Showing posts with label nerd. Show all posts
Showing posts with label nerd. Show all posts

Friday, March 18, 2011

Paul (***1/4)

What if all of our clichéd notions about aliens—elongated bodies, flying saucers, government cover-ups, anal probes—well, not anal probes—are all based in reality? That’s one premise of this genial comedy from Simon Pegg and Nick Frost, who were behind the parodies Shaun of the Dead and Hot Fuzz. The British duo wrote the film (with Greg Mottola directing) and star as nerdy pals vacationing in America, attending Comic-Con and hitting the road in an RV.

This doesn’t some much parody sci-fi films themselves as our notions of aliens, nerds, and possibly British people. The alien, Paul, with whom they have a close encounter seems a lot like a regular guy, or like Seth Rogen, anyway, who provides the voice. (He looks a lot like E.T., but there’s a reason for that.)

IMDB link

viewed 2/24/11 at Ritz East [PFS screening] and reviewed 3/22/11

Friday, April 3, 2009

The King of Ping Pong (***)

The title of this Swedish drama portends something a little jollier than a pudgy adolescent’s anxieties. And yet there’s also some lightness in this story about teenage Rille, the older—but more socially awkward—of two brothers. Rille craves the attention of the his intermittently attentive father, who seems to have more of an affinity to the popular Erik, despite, as it turns out, there being some question as to his paternity.
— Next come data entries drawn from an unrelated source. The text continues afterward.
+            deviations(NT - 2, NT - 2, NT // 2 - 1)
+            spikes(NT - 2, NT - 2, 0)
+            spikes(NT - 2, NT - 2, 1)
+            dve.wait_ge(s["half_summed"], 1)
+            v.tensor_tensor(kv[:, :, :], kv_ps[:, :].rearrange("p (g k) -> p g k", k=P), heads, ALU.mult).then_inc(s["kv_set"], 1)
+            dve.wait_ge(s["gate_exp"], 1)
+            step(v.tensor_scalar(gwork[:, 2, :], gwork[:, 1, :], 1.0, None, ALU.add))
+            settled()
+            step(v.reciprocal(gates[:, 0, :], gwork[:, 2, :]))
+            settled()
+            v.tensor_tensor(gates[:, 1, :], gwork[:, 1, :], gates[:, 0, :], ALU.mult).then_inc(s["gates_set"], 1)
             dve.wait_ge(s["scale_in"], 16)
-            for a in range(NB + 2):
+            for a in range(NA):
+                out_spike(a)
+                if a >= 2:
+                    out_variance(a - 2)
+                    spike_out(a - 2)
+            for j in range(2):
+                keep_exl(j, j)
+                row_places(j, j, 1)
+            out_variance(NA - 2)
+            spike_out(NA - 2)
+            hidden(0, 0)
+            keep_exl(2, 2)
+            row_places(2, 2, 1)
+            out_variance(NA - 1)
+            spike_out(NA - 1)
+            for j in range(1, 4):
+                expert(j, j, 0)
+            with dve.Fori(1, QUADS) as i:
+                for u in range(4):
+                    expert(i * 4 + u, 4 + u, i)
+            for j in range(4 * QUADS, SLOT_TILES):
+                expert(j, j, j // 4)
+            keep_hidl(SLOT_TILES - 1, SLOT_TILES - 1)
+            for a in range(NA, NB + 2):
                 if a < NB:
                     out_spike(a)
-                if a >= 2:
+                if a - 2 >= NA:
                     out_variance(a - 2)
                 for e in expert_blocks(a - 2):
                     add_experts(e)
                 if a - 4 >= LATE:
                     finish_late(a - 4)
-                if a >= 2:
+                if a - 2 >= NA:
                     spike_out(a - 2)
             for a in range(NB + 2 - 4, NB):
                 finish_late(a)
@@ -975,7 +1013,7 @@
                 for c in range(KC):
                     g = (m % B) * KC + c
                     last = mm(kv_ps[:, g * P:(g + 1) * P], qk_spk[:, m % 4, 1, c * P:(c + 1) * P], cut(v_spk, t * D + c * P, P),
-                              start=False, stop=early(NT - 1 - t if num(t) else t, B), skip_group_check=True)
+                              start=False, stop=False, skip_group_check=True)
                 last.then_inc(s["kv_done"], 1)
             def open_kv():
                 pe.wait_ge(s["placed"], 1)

Only while playing ping pong does Rille feel a sense of competence and authority, but even that gets undermined as things develop. Cowriter-director Jens Jonsson goes for a certain quirkiness rather than emphasizing the pathos in Rille’s plight. The story meanders at first, but a well-drawn main character, good performances by the child actors (all first timers), and Jonsson’s strong use of the snowy countryside mostly make up for the deficiencies.

IMDB link

viewed at Ritz East (Philadelphia Film Festival) and reviewed 4/3/09

Friday, February 9, 2007

Norbit (*1/2)

? A meek man (Eddie Murphy) marries a bossy fat woman (Eddie Murphy) whose brothers are secretly scheming to buy the restaurant/orphanage where he grew up from its elderly Chinese owner (Eddie Murphy) and turn it into a “titty bar.” Thandie Newton plays the major character not played by Murphy, a skinny childhood sweetheart who reenters his life along with her new fiancée (Cuba Gooding Jr.).
+ The lengthy, silly prologue, set in the orphanage, sets you up for a series of lame pratfalls that, thankfully, never come. Norbit is actually a reasonably appealing character, although you wonder how he acquired the quasi-lisp Murphy’s given him, since it’s not apparent in the childhood scenes. He’s something like Forrest Gump if he were a little smarter and the movie he was in was a lot dumber. Murphy’s mimicry skills serve him well when he plays the racist yet kindly Mr. Wong, who provokes very occasional snickers.
- Who would have thought that Eddie Murphy would have looked at Martin Lawrence and gotten jealous of his fat suit? This will only be hilarious if you think Lawrence’s Big Momma movies needed more fat jokes. Momma, and Murphy’s rotund Nutty Professor, were essentially positive characters, but “Rasputia” is a pure villain, and the main figure of fun as well. Rasputia can’t fit behind the wheel of the car, Rasputia’s passionate lovemaking style breaks the bed until it’s reinforced with concrete, Rasputia’s rolls of fat hang so low you can’t see if her bikini has a bottom, etc. You’ll get the idea very quickly. Everything else is nearly worthy of a second-rate sitcom.
= *1/2 Not quite the worst movie to open in the first two months of 2007, but not funny by a long shot. Take the kids if you want them to learn to mock fat people, call women “bitches,” and think of pimps as someone to seek out as friends. Give me The Adventures of Pluto Nash (Murphy’s 2002 megaflop) any day. Seriously.